Thereafter, I am usually able to find some object placed around the staffer with which to bring on my shock of delight:

Well! Will you look at that? You folks are still using pens for writing—just like my dad did when he worked at the DMV for thirty years.

Again, subtlety and canniness is crucial for success.

After I gracefully lob a comment like this across the counter that reveals I am not one of the countless, faceless masses they must service today, and it expertly lands in the lap of our staffer, he or she brightens with a smile worthy of a successful laxative commercial. I am golden. I am in.

You say your dad worked at the DMV? For thirty years? Lord Almighty! Hey, Shirley! This here young woman’s dad managed to make it through thirty years at the department. I bet you’ve got the scars to show for it, doncha, honey?

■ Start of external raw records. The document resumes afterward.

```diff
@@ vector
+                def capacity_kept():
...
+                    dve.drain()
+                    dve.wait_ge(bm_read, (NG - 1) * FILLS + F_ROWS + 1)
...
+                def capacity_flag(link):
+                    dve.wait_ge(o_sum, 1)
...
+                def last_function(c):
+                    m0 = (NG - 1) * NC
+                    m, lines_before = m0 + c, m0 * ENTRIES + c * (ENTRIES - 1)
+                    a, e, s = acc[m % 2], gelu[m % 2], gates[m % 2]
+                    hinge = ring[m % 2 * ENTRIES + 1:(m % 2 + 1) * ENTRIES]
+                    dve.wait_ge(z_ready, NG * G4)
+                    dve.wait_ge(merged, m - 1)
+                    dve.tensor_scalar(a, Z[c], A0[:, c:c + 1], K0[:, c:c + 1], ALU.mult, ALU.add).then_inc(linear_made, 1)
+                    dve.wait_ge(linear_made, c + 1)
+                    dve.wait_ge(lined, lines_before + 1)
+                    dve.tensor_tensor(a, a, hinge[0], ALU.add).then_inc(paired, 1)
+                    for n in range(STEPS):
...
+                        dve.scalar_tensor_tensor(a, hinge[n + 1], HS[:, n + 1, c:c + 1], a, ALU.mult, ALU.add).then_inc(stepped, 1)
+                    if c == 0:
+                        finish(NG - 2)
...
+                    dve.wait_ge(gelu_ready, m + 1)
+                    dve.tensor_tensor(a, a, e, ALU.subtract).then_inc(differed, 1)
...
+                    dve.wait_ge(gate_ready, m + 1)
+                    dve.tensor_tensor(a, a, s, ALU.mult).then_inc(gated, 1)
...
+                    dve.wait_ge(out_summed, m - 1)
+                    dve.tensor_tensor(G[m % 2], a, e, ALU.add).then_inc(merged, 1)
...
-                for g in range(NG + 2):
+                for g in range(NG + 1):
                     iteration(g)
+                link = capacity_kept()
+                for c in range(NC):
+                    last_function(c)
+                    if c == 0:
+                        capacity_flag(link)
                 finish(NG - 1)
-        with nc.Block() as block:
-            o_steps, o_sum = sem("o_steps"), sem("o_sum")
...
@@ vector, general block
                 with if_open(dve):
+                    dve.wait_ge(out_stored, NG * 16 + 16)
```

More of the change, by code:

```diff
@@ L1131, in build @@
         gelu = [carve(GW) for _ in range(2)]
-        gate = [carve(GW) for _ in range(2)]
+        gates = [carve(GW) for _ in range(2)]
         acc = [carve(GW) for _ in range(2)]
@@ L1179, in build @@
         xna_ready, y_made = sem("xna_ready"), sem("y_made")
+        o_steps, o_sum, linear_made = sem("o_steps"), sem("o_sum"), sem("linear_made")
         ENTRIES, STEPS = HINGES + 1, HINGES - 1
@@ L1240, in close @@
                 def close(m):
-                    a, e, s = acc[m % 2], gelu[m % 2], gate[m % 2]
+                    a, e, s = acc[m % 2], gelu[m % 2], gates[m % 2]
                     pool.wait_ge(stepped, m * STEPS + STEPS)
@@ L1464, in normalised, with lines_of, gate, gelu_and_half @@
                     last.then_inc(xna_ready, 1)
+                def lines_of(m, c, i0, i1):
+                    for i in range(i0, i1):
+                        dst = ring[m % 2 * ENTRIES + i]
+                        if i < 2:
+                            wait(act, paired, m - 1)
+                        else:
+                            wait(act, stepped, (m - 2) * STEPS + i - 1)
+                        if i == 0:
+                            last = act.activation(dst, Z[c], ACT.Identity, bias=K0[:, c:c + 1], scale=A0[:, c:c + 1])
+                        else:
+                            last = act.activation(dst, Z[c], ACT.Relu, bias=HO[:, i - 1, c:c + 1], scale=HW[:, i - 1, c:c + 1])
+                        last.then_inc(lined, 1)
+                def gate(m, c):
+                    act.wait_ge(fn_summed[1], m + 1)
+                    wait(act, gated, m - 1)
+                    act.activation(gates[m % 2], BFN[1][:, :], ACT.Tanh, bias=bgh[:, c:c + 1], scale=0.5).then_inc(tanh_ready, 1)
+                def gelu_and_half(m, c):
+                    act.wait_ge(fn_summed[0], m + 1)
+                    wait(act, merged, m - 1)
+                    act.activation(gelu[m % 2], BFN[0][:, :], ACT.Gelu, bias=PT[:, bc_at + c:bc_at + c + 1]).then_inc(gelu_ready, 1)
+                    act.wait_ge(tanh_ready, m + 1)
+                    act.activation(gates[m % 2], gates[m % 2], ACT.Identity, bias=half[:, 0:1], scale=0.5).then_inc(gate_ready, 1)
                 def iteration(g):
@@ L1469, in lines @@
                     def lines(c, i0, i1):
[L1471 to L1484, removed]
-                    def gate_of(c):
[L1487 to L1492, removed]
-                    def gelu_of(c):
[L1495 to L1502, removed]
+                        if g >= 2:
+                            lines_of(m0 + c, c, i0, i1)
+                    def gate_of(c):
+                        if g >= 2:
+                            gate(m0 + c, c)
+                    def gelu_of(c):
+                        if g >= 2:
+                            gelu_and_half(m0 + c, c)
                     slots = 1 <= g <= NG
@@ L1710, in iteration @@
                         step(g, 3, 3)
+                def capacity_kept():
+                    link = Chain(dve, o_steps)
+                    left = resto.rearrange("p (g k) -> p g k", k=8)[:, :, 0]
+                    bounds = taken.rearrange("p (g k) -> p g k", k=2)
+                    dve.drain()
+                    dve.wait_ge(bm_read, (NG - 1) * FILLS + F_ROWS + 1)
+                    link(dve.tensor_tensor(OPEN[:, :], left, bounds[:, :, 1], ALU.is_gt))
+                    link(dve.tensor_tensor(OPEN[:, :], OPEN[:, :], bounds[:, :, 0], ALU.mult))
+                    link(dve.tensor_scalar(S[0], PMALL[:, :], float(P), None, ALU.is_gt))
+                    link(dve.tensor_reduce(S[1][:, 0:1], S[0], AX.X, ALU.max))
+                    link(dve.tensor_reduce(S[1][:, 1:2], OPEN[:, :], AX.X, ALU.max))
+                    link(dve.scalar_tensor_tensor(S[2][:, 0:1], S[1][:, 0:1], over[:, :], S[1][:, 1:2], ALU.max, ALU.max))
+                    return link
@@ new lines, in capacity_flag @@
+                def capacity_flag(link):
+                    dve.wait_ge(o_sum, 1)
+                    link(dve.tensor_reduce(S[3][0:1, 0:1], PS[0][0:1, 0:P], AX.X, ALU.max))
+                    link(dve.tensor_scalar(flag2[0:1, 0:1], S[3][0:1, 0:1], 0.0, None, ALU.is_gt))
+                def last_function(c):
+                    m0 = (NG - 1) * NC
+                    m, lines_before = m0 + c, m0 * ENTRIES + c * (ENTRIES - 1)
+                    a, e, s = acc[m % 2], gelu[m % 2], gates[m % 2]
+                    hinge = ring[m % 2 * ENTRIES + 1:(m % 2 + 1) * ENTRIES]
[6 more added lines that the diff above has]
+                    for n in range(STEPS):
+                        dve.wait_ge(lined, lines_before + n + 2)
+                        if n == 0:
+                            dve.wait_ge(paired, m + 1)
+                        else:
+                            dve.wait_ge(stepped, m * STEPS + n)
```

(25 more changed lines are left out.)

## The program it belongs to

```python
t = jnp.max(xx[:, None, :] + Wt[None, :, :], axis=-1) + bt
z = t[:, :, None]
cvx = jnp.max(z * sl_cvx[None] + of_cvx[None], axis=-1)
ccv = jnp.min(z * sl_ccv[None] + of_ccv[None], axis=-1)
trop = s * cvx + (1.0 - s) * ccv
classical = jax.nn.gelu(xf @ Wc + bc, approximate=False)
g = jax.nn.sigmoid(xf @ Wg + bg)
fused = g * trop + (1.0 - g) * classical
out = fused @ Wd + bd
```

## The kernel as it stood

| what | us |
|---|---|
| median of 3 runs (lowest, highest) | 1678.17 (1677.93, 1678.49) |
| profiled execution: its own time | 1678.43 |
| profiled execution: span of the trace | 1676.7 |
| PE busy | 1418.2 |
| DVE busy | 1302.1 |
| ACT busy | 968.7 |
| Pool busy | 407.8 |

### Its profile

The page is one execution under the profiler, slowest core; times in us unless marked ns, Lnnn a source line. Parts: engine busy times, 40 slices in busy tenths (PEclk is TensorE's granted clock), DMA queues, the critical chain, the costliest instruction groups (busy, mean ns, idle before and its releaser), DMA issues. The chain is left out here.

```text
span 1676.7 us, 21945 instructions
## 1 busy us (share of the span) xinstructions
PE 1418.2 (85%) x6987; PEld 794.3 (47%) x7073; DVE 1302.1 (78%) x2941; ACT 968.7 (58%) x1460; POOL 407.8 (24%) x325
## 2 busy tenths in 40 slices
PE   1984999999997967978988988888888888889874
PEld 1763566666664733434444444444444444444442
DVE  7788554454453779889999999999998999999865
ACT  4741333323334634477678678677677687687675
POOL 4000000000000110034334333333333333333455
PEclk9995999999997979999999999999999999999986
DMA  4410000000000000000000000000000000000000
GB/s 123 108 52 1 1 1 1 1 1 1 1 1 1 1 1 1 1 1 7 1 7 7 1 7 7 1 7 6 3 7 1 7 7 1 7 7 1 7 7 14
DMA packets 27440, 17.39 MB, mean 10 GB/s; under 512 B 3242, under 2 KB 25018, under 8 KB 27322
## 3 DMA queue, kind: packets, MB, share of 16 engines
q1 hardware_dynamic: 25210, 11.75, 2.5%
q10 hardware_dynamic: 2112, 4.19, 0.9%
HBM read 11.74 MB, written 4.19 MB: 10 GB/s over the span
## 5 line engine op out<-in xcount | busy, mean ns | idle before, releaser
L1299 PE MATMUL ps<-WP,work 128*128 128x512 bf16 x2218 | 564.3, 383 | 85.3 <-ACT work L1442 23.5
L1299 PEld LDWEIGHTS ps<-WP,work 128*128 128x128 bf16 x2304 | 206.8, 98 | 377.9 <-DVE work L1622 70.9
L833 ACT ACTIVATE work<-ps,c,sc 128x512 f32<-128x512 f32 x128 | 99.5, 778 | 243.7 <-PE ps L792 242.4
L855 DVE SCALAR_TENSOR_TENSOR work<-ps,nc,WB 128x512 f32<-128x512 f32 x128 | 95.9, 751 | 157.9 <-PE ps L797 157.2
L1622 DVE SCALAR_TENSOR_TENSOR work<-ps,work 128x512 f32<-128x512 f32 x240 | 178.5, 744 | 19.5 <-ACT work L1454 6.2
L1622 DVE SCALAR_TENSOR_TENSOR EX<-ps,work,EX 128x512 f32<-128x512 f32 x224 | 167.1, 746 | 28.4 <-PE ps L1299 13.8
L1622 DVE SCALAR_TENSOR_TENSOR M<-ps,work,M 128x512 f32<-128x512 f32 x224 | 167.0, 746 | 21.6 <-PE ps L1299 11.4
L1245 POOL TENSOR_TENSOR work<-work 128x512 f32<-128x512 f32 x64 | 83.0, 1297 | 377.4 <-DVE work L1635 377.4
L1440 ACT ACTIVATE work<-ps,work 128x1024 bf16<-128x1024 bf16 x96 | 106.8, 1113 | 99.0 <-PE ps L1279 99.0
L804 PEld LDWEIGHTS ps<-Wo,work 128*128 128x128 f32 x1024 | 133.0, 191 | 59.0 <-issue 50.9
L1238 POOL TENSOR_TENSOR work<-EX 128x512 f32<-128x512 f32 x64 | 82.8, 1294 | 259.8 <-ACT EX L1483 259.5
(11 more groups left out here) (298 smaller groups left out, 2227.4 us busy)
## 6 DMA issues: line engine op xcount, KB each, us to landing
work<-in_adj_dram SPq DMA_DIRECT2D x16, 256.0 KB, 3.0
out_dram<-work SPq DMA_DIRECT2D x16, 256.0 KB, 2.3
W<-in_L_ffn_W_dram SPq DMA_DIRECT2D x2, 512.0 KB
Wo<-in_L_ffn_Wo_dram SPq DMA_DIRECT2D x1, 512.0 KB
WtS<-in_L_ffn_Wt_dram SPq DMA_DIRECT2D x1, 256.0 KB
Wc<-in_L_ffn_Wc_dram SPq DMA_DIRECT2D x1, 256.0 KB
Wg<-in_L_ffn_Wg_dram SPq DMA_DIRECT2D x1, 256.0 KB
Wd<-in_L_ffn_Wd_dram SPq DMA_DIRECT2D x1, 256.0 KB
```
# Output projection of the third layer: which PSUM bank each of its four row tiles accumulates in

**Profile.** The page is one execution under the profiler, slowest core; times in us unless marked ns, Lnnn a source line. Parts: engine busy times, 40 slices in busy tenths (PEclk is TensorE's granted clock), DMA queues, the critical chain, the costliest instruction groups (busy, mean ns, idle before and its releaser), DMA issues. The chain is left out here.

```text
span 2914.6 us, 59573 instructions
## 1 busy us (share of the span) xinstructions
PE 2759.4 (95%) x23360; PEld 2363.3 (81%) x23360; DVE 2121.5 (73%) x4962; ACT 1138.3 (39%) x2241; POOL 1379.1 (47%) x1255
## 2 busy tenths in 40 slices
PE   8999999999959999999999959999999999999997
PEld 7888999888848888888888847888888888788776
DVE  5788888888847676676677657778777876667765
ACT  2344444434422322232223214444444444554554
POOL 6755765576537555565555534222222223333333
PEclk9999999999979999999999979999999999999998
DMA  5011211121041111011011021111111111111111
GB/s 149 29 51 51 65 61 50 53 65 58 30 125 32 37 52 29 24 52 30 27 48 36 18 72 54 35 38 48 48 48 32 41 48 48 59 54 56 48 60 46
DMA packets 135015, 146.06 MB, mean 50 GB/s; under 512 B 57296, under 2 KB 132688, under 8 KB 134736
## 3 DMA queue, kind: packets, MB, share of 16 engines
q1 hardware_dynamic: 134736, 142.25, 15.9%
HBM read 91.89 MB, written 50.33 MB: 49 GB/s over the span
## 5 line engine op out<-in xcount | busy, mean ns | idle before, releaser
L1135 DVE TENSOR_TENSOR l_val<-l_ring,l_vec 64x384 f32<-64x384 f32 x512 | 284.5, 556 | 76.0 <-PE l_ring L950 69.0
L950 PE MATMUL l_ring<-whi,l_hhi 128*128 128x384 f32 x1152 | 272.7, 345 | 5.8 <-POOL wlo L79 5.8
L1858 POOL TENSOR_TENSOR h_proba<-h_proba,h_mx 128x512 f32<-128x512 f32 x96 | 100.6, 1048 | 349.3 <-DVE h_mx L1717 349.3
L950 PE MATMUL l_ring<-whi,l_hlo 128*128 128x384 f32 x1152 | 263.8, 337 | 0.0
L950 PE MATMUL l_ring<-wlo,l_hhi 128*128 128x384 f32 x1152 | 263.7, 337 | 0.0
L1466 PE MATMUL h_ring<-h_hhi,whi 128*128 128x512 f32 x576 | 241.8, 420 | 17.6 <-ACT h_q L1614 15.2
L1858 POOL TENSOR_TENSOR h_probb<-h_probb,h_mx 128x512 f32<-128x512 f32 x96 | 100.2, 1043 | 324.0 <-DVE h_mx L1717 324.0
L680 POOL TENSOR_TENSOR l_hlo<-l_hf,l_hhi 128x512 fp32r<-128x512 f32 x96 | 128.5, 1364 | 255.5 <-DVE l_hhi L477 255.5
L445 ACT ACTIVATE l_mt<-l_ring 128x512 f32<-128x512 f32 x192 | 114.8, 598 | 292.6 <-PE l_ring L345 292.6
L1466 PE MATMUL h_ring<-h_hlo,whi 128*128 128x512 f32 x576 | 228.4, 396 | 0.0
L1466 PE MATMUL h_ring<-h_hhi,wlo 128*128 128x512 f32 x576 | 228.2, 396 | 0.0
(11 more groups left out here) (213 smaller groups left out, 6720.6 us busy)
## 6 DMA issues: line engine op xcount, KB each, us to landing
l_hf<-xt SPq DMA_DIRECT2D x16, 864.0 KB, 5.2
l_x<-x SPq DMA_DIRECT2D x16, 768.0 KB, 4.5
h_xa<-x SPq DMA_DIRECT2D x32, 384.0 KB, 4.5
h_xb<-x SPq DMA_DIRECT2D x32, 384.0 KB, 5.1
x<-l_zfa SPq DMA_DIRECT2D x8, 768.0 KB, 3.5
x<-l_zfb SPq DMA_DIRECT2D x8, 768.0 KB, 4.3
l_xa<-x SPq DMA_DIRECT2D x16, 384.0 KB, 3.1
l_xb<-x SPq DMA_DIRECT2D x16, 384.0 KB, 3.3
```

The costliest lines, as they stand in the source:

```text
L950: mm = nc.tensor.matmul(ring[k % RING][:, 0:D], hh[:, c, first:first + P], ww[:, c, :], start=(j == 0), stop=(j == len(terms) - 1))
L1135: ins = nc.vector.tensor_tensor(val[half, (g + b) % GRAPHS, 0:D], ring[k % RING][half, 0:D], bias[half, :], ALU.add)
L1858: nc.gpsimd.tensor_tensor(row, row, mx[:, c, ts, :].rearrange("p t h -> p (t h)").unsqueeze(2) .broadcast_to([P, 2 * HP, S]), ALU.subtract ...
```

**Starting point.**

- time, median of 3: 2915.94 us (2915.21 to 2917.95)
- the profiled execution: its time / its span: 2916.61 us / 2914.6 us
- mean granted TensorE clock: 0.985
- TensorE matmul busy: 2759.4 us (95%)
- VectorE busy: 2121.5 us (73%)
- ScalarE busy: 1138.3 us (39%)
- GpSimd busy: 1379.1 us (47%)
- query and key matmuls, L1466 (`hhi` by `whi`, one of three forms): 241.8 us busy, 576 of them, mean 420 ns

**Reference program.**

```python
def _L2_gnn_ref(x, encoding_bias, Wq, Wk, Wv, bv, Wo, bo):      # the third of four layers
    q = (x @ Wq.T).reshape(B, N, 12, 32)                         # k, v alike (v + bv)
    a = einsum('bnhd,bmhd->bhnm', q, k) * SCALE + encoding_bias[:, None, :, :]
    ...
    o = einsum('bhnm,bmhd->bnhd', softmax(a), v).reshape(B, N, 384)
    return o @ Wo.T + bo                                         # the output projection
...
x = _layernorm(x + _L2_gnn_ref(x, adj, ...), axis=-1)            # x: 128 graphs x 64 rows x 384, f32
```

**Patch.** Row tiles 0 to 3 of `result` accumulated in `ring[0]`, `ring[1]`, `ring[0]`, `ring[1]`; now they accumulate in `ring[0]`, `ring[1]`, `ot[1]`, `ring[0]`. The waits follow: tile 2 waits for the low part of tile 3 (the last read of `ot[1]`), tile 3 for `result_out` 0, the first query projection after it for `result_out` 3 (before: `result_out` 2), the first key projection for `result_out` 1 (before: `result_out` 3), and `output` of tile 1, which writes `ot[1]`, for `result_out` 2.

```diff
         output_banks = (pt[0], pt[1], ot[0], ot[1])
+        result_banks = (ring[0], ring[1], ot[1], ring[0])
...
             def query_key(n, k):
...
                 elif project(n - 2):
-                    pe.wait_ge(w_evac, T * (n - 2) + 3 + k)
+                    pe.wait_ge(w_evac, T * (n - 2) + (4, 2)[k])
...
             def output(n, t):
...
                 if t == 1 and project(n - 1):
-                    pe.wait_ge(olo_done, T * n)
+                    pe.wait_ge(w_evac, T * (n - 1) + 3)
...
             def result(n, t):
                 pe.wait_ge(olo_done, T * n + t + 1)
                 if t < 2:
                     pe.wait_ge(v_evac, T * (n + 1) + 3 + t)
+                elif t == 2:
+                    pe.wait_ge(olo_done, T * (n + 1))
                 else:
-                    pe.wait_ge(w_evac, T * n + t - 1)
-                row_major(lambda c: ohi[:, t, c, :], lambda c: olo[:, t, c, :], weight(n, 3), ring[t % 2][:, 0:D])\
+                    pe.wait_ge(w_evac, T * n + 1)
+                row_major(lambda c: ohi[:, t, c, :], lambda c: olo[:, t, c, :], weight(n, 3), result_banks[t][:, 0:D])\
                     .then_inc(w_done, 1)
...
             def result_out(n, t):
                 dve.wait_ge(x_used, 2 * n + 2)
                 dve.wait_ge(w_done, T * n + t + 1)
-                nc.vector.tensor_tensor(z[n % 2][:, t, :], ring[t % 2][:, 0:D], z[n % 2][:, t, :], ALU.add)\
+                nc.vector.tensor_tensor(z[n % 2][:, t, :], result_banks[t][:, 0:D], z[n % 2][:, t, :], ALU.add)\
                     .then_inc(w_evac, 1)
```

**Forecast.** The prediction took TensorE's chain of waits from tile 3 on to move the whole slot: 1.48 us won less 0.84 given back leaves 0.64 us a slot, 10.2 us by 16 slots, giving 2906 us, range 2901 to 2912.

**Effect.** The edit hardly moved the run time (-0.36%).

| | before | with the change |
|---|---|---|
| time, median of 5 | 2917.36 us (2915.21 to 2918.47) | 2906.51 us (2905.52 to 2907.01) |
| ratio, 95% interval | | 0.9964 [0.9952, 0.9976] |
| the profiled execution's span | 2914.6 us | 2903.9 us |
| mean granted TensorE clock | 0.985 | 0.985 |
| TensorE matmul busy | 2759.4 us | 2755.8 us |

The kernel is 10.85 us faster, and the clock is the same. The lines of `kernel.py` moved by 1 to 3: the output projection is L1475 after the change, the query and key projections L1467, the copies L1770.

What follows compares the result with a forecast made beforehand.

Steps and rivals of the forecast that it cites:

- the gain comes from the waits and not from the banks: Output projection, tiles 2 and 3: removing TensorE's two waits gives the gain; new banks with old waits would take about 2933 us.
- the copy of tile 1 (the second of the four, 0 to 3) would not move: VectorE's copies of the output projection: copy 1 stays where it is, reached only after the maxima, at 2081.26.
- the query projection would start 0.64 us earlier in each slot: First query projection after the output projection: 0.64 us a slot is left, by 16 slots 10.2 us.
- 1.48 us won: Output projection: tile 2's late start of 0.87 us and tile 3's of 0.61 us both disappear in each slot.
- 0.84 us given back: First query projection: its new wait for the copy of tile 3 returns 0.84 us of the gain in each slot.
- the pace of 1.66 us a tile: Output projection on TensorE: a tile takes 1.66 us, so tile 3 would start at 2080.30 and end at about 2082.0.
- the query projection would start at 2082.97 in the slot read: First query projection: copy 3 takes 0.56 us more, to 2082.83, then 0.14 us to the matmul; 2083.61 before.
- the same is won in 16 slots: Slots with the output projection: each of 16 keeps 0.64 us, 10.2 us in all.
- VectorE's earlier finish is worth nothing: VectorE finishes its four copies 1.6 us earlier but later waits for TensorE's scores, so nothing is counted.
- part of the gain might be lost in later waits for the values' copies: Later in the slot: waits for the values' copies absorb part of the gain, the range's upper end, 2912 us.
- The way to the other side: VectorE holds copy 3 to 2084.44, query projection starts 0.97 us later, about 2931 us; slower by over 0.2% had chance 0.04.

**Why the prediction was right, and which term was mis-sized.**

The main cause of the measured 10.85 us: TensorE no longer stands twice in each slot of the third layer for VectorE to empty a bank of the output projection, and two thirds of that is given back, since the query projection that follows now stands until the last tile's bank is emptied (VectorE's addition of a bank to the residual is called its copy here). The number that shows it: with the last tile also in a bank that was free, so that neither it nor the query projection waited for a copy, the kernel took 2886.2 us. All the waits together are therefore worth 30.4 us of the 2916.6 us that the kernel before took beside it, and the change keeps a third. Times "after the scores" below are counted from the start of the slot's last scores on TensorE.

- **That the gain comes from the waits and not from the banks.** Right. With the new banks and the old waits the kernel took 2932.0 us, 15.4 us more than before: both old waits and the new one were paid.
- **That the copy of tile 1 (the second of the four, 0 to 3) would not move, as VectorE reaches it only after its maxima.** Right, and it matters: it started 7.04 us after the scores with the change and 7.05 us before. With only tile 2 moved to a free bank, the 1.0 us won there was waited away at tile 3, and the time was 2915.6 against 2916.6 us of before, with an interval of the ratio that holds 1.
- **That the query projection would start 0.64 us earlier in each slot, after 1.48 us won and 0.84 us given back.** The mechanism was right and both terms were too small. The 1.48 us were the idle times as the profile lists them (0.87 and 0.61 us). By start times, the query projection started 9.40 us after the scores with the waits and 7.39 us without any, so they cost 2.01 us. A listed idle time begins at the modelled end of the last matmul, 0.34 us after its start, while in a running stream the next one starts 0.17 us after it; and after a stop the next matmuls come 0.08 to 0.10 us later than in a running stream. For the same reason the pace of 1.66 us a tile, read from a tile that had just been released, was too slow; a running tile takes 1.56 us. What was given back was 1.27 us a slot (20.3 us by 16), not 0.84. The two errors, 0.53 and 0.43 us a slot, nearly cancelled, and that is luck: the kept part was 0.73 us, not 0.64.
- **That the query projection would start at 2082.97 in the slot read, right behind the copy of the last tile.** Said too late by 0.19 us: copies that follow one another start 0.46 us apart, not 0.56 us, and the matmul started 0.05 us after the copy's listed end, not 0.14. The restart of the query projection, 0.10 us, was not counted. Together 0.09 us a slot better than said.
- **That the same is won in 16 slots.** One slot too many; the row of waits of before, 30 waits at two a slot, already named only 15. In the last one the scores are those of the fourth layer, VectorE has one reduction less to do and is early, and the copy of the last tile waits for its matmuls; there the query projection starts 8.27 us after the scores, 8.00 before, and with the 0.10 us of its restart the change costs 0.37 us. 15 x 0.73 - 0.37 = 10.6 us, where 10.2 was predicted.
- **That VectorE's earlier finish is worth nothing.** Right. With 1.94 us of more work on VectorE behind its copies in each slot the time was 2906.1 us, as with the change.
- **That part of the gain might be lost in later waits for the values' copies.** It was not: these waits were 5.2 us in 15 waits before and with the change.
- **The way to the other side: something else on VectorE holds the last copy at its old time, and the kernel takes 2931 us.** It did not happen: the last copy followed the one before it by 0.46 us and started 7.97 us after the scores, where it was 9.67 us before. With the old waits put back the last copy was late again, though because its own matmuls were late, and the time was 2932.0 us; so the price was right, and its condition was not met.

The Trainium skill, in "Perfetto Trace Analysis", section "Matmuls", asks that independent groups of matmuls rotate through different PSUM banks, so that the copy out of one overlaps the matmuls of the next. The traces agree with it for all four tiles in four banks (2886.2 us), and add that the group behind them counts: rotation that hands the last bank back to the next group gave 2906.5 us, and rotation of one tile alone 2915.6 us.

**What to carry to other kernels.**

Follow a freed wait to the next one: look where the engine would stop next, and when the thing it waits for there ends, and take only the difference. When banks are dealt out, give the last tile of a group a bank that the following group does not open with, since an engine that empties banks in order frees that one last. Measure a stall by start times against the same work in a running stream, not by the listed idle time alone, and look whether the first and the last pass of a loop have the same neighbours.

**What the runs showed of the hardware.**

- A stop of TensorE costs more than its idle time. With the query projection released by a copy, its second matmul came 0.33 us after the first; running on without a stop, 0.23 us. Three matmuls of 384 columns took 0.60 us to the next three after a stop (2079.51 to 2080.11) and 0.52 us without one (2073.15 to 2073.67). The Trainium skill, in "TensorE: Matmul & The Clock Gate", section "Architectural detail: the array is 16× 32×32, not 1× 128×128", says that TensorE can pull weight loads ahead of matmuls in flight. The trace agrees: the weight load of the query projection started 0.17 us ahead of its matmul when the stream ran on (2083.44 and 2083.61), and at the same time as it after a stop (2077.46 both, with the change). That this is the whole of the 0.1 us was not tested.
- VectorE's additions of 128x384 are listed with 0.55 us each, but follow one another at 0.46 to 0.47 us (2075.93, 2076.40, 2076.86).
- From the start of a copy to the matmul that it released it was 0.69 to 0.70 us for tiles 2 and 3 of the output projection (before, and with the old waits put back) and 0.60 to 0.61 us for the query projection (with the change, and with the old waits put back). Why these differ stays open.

This is where I cleverly turn to speak to the audience behind the camera that follows me everywhere, and that is imperceptible to all living, breathing beings around me, and reveal that I have no idea how many years my dad worked with the department, but with each visit, the number goes up substantially.

Yes, I do, ma’am. Then we laugh and I continue. He certainly saw his fair share of folks who drove him right up the wall. Some of them so demanding, so ungrateful, and certainly the majority ill-prepared. But it was his greatest pleasure to help and serve. I think the DMV must attract that kind of staff.

It’s at this point where she is supposed to turn to me and reach over the counter to motheringly caress my cheek.

But she doesn’t. Instead she peers at me through squinted eyes. I must have taken it a hair too far today.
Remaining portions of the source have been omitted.